Your second point is more to do with the commercial qualities of CGI, namely its flexibility. What you suggest is true – CGI does have the edge on traditional product photography, but I think it’s dangerous to assume that the rise of CGI is solely due to how easy and flexible it is to produce multiple versions of something. Sure, it’s much easier to ship a 50MB digital file online than ship the real car to the Namib desert, but one of the misconceptions about CGI is that the only reason it’s used over real photography is that it’s cheaper and simpler to iterate. The real difference is that the Namib desert is harsh and unfriendly and dusty and you might have to live with the shots you get when you’re out there. Whereas the post-production studio can reshoot, refine, relight, rerender to a point way past what was acceptable for a photographer. There’s less acceptance of messy, chaotic reality. Even CGI dust clouds are finely tuned with stray particles excised by hand. My point is, more control means more work and more skill, not less. And often, CGI produces weird, empty-feeling images where nothing accidental ever happens. This feeds into our ideas of aesthetics, creating a set of platonic ideals. An index of phenomena.

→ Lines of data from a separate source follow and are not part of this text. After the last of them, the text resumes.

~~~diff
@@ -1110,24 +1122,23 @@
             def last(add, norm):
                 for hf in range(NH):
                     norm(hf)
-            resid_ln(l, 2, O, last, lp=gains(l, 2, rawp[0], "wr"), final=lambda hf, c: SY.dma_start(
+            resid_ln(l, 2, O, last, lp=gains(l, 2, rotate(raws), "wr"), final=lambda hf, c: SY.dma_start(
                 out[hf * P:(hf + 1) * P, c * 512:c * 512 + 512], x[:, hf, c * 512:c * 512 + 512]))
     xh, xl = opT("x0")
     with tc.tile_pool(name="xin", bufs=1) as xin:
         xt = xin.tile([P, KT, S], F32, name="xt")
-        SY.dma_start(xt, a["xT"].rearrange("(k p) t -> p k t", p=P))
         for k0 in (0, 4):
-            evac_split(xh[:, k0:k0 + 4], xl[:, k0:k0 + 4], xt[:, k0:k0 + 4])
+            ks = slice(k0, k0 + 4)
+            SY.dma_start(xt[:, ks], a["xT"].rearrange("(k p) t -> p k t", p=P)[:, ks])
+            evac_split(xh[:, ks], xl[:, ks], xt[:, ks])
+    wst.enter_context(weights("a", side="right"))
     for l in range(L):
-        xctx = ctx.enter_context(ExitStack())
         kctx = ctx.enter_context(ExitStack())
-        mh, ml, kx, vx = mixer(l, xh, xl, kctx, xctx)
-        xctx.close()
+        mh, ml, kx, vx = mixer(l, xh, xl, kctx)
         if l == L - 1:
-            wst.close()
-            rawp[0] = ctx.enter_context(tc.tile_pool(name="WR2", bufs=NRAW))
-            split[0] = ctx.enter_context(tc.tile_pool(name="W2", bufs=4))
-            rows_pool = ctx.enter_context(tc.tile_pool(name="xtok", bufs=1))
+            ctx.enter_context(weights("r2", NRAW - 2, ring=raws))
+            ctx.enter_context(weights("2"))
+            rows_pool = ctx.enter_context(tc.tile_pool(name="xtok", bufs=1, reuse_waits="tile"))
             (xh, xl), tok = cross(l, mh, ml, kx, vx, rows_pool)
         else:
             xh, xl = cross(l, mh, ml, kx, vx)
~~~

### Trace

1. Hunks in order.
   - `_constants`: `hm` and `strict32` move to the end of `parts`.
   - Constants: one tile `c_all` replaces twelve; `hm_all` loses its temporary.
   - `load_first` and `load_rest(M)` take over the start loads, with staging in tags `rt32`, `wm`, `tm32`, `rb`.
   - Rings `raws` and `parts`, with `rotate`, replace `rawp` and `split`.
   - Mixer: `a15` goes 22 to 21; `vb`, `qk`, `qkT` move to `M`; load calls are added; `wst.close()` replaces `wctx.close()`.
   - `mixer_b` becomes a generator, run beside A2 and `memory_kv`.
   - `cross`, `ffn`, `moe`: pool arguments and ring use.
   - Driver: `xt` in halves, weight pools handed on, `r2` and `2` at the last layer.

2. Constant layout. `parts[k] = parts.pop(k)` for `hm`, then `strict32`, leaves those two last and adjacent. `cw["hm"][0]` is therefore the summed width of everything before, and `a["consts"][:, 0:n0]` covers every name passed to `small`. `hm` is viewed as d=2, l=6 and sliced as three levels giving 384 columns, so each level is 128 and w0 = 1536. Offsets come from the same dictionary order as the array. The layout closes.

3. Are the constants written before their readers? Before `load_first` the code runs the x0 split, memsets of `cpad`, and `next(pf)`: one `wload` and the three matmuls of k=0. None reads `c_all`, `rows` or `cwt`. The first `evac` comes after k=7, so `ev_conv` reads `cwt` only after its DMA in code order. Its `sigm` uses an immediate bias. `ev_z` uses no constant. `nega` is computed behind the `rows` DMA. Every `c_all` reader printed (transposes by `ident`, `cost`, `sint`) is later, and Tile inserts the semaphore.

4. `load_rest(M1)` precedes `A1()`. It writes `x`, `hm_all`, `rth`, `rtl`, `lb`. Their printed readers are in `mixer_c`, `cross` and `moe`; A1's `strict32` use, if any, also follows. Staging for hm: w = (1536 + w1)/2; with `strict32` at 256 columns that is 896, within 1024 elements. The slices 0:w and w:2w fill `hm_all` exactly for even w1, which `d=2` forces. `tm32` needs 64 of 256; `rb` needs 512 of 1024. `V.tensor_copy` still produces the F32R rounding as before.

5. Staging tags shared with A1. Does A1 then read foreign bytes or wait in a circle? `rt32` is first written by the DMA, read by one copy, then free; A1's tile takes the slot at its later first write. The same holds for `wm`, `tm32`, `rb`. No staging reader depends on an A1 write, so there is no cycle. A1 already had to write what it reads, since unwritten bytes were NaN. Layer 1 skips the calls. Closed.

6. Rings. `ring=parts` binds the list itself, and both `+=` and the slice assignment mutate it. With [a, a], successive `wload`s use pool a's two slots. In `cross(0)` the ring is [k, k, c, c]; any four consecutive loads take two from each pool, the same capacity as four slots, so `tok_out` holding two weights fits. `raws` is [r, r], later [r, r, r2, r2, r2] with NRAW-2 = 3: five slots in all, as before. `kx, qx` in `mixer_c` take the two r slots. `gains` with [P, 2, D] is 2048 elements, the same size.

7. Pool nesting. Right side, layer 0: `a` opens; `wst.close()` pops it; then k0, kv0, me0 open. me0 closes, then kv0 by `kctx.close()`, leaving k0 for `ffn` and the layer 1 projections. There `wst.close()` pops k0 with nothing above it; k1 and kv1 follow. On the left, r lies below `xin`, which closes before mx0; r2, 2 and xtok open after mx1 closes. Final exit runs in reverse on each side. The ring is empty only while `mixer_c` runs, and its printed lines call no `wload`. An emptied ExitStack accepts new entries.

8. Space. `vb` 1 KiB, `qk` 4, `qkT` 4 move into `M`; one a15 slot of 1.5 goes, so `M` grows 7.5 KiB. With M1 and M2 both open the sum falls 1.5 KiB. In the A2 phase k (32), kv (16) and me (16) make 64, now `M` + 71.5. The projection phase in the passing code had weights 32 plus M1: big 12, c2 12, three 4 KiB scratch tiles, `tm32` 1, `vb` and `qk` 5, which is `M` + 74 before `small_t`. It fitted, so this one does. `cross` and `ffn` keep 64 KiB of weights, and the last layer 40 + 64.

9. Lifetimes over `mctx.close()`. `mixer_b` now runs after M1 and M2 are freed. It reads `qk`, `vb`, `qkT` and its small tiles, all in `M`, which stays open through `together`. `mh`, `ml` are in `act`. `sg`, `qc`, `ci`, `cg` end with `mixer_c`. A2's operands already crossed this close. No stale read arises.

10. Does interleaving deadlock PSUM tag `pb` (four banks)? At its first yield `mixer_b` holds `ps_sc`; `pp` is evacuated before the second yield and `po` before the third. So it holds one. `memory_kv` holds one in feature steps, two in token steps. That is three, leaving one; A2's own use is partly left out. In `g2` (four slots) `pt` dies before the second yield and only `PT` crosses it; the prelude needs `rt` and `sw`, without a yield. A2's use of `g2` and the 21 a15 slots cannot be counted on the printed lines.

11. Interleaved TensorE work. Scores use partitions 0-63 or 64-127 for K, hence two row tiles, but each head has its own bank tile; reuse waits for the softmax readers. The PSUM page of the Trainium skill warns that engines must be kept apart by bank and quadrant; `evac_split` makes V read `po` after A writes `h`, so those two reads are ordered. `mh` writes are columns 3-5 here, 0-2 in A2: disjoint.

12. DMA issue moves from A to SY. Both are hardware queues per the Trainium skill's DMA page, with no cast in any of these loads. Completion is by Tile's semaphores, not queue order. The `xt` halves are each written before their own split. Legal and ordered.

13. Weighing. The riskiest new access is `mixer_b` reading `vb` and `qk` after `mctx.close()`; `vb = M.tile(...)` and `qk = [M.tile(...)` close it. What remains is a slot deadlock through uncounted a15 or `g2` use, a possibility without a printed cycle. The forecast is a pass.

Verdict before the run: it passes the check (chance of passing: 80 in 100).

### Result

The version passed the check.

Alan Warburton, Assets (ongoing series)

This index is evolving, too. An experienced CG artist can spot stock assets in films and TV title sequences and ads. That sunset. That flickering flame. That smoke trail was made in FumeFX, that confetti comes from Maya, those titles were rendered in Cinema4D. It’s a hothouse of evolution where good assets are reused and then our ideas of what smoke should look like, or how a building explodes, or how a car should reflect a sunset, or how cartoon characters walk become fixed – idealised. Good models survive and are reused and refined, creating this kind of archetypal library of 3D assets and techniques, free of their original context. I’ve explored this in my Assets series, which documents various stock 3D assets that exist in readymade form online. They are divorced from their original contexts and somehow exist purely as dematerialised ideals, though you can never quite wipe them clean from their origins.

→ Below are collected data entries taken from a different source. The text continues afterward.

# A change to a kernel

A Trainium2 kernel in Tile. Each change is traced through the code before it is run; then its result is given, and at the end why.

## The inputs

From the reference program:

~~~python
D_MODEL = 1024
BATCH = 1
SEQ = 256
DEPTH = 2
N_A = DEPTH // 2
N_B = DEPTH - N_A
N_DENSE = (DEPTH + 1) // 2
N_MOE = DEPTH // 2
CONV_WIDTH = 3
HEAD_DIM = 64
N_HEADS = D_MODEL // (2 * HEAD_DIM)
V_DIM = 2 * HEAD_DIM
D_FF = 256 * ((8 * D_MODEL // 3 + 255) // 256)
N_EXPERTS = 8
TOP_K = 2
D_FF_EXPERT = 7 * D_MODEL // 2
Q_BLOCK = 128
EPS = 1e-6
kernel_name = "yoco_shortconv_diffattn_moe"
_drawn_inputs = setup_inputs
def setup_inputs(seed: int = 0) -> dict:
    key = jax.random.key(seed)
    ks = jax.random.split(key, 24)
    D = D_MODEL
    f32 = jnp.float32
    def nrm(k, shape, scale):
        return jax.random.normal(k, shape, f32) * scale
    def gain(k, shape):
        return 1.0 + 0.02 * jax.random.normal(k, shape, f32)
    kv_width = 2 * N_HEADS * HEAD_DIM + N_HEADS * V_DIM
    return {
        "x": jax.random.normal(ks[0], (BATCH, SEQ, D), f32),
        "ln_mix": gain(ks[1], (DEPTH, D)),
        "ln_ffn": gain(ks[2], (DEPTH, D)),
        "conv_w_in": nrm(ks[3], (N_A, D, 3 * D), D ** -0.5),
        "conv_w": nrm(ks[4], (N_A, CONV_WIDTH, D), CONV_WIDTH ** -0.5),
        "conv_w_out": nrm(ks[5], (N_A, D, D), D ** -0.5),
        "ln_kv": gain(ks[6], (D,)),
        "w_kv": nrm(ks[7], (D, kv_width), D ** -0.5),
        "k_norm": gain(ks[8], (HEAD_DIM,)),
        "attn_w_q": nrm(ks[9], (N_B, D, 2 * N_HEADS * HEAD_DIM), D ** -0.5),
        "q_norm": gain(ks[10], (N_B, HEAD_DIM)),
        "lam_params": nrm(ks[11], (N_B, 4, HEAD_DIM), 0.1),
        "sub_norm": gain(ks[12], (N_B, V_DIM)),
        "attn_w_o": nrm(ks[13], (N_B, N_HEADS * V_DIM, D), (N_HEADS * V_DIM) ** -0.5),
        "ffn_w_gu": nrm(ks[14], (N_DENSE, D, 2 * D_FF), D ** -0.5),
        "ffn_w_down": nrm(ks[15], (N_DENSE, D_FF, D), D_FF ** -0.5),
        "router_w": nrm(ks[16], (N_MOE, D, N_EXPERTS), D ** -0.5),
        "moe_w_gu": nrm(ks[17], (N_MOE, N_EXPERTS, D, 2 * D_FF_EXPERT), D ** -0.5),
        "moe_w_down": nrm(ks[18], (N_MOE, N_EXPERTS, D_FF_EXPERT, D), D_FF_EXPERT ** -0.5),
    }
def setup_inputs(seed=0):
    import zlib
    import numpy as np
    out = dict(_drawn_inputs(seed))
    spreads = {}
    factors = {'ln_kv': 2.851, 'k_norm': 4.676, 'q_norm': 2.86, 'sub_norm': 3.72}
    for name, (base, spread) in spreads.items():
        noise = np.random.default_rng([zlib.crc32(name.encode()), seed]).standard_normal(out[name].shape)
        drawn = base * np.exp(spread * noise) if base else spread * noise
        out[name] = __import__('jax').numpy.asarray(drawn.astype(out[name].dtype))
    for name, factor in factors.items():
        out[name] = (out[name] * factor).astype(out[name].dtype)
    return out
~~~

KS: In Spherical Harmonics, you use a number of stock ‘digital readymades’, including the ambiguous character ‘Maya’. Can you tell us a little about her role – and the process of constructing the film itself?

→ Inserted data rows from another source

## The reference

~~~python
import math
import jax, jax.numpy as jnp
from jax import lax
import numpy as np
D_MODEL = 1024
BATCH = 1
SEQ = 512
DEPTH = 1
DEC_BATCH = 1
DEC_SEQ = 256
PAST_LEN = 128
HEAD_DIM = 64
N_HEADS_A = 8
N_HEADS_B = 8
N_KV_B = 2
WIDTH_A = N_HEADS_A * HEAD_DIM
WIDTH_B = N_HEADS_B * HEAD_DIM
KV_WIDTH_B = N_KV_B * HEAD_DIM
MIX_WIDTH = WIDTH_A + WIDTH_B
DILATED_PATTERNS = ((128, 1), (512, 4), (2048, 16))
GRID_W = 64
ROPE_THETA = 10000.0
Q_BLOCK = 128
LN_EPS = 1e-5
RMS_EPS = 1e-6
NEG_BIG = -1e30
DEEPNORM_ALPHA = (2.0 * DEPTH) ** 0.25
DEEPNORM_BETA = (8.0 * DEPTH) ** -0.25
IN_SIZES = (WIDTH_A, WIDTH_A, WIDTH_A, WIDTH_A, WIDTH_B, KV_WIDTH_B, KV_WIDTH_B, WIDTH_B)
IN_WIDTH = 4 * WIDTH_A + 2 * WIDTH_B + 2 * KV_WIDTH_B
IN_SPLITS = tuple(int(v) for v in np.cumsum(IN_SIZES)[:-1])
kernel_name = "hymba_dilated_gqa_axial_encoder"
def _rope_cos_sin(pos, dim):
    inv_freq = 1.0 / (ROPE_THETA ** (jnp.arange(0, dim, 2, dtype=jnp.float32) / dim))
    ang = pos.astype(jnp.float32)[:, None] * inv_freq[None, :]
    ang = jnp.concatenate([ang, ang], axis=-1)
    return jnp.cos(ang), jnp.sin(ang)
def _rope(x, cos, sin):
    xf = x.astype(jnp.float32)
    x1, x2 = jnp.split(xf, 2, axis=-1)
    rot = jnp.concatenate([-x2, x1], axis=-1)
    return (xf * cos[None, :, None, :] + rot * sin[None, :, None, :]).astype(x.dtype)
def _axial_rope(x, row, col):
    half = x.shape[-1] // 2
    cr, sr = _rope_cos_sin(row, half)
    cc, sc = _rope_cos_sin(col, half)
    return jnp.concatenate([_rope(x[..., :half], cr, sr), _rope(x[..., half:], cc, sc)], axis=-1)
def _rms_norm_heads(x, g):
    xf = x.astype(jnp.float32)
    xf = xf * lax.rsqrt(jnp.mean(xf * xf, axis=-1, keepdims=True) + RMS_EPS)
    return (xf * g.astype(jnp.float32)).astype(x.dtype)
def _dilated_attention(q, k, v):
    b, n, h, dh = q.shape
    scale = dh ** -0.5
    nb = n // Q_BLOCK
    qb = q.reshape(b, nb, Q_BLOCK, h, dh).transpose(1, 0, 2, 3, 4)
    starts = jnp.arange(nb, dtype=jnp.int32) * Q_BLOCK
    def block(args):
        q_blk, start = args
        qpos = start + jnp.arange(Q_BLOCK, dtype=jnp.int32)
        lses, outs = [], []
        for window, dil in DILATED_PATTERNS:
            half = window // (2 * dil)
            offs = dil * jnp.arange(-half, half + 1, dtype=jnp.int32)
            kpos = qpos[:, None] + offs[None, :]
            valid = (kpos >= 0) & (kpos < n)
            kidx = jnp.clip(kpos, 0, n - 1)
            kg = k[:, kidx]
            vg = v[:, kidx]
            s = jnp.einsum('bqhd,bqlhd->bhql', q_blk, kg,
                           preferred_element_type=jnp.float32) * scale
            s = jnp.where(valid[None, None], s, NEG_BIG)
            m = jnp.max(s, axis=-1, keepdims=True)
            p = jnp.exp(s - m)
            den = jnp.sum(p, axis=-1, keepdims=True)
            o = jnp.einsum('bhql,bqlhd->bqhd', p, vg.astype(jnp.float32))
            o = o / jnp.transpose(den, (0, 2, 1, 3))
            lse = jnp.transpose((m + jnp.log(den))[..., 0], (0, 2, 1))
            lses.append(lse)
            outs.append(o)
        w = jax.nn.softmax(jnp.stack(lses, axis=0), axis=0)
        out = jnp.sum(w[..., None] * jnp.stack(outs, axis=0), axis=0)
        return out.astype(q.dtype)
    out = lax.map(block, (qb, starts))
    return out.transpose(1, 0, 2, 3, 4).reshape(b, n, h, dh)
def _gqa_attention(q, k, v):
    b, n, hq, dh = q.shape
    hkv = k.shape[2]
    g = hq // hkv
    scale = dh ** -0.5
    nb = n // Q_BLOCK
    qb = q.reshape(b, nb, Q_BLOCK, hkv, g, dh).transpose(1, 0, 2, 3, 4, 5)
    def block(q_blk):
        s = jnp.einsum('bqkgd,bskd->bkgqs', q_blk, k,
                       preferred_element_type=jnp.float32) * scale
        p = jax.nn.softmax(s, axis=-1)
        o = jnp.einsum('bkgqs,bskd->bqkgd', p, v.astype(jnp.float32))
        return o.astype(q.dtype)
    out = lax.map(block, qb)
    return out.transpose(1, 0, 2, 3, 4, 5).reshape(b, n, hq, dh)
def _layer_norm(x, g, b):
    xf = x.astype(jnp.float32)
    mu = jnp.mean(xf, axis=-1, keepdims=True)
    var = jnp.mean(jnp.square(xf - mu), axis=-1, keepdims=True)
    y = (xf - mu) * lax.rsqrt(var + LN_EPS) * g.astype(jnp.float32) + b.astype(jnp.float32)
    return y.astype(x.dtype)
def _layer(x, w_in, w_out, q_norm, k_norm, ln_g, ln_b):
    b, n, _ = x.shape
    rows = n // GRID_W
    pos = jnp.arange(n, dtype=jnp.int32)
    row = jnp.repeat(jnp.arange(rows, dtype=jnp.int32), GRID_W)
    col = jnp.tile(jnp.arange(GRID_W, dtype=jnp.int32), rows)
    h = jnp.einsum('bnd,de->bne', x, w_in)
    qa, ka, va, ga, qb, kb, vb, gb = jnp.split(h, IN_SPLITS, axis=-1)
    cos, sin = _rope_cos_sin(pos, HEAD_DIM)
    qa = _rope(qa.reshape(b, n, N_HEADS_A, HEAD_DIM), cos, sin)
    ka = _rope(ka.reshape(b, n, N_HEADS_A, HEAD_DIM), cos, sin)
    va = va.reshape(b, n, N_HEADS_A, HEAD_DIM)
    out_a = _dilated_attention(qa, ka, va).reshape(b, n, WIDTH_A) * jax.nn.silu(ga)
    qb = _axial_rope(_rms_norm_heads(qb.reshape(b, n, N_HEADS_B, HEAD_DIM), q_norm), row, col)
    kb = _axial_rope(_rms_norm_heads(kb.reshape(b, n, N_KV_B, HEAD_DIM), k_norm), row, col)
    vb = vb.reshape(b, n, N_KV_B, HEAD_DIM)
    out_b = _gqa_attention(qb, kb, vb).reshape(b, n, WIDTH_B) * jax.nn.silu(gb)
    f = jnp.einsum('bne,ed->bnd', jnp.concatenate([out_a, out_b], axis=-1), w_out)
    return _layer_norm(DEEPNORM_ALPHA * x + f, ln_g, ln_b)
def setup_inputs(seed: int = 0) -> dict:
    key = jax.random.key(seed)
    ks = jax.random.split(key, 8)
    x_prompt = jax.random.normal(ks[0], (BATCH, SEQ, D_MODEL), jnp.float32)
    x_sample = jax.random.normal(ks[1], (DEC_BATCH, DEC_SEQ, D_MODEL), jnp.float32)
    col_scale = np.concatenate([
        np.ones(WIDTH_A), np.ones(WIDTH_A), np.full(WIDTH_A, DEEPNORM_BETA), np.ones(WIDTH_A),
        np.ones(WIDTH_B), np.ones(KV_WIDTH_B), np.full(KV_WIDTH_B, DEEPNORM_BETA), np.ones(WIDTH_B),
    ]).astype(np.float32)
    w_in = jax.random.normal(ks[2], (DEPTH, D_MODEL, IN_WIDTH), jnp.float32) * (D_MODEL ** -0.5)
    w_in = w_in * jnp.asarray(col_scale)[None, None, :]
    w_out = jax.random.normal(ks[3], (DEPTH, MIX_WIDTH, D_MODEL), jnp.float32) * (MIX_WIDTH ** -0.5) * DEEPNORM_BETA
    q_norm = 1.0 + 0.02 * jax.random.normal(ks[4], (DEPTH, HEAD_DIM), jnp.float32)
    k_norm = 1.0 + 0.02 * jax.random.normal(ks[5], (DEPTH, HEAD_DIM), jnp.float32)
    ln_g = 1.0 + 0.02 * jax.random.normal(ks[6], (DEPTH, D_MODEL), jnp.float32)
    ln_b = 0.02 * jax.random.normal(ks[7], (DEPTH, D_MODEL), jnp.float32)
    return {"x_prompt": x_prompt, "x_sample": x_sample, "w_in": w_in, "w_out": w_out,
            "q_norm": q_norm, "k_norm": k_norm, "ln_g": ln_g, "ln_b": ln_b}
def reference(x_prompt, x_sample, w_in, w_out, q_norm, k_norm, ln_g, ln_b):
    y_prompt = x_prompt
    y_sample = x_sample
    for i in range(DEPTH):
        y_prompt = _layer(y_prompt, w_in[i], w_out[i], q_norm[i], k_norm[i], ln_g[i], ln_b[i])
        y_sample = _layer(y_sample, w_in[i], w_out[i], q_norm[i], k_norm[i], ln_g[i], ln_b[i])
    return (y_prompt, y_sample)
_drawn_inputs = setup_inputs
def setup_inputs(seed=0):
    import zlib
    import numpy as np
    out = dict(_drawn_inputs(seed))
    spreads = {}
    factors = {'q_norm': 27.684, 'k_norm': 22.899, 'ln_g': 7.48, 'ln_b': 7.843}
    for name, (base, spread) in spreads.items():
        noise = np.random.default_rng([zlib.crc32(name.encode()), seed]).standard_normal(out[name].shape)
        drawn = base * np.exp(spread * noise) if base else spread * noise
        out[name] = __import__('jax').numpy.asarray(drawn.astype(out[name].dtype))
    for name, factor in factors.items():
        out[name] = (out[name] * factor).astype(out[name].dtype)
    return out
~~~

AW: Maya is like the eye of the storm in Spherical Harmonics, an anchor for the action. She’s somewhere between a protagonist, a muse and a prop. She’s almost like a placeholder for a memory – an understudy for a real memory. I don’t know if she’s based on a real person, but her skin textures and characteristics suggest that the artist who modeled her had a lot of real-word reference. I selected carefully when casting my model – Maya was one of only a handful of models online that weren’t ultra busty caricatures.

Working images from Alan Warburton’s Instagram Takeover for @thephotographersgallery

Working images from Alan Warburton’s Instagram Takeover for @thephotographersgallery

I sourced quite a few stock 3D assets online – in the same way a filmmaker or photographer might source props. Once you download these assets, you usually find that they are poorly constructed or have been saved in the wrong file format, that they don’t deform well or are provided in disorganised pieces like a box of flat pack odds and ends. So there was a lot of custom work getting the props render-ready. I spent about a week sourcing, cleaning and modeling assets, a week roughing out a structure for the piece, a week rigging, skinning, lighting, texturing, simulating and animating and then two weeks preparing the 20 or so separate scenes for rendering at various render farms. It took between 5 minutes and 2 hours a frame to render, depending on what was in the scene. The final step was to assemble all the renders together in a 2D compositing program. In total, about 6 weeks work produced about 200,000 frames, 1TB of images from about 100 computers rendering over 3 weeks. If one computer had rendered everything, it would have taken about 18 months.

The project was seriously intense. Animated films usually take months or years to complete, whether that’s hand drawn animation or CGI. Making something like Spherical Harmonics in six weeks meant I had to plan everything (including spontaneous decisions!) and babysit the computer to make sure that what it was calculating was correct. I’d often leave the software rendering overnight and wake up every couple of hours to check it hadn’t crashed. I don’t think people quite realise that CG artists put so much labour and commitment into their work. The tolerance for error is so low and the likelihood of error is so high that CG artists can go for months without seeing their families and friends. The reason VFX artists are striking and unionising all over the world isn’t because they don’t love doing the work, it’s because their work is chronically undervalued. Maybe it’s because valuing something that is supposed to be invisible is so difficult? There’s this idea that good CGI should disappear into the photographic image seamlessly… I think sometimes the complications of labour disappear with it.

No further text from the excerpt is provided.